EXERCISE AIM — In the entries below, find each line with the word "raises" and return it.

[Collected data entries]
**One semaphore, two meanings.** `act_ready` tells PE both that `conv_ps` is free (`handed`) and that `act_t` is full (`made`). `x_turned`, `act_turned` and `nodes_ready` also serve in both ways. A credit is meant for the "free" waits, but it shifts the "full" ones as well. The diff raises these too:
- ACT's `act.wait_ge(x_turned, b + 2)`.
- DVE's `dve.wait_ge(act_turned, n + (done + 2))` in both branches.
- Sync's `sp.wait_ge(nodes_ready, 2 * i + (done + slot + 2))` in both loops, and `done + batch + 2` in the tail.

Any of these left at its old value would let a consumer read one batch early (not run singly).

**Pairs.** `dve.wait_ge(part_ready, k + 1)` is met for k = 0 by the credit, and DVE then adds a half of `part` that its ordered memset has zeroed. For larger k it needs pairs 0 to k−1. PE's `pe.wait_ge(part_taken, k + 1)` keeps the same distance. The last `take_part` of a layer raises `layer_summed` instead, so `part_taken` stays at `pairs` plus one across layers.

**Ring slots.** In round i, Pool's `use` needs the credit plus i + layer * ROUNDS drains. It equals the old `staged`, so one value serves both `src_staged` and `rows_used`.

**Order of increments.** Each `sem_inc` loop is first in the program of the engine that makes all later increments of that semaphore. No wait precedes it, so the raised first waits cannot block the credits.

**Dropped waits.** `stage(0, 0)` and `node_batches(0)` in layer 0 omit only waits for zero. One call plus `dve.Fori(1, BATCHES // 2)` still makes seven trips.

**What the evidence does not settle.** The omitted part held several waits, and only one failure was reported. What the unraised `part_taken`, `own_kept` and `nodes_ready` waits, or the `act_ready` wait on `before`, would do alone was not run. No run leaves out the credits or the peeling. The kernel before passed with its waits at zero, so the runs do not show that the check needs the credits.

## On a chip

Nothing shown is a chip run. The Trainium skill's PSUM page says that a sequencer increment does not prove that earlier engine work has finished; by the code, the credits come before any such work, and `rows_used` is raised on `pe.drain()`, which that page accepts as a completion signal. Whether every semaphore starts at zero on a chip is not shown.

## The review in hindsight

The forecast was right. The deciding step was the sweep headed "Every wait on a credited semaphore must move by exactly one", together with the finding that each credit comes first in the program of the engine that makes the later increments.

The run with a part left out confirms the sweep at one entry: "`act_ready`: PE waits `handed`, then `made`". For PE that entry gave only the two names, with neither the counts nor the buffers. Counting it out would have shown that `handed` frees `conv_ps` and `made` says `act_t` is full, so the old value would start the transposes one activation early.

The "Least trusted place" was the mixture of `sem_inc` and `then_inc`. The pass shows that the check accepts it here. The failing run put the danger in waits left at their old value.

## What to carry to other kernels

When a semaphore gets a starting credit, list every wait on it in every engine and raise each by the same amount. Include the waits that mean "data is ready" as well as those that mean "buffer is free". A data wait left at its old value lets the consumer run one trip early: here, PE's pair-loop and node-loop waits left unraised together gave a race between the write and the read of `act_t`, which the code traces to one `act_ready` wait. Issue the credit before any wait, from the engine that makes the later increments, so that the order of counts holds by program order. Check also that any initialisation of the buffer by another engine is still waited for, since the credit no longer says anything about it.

YOUR SOLUTION —
**One semaphore, two meanings.** `act_ready` tells PE both that `conv_ps` is free (`handed`) and that `act_t` is full (`made`). `x_turned`, `act_turned` and `nodes_ready` also serve in both ways. A credit is meant for the "free" waits, but it shifts the "full" ones as well. The diff raises these too:
**Pairs.** `dve.wait_ge(part_ready, k + 1)` is met for k = 0 by the credit, and DVE then adds a half of `part` that its ordered memset has zeroed. For larger k it needs pairs 0 to k−1. PE's `pe.wait_ge(part_taken, k + 1)` keeps the same distance. The last `take_part` of a layer raises `layer_summed` instead, so `part_taken` stays at `pairs` plus one across layers.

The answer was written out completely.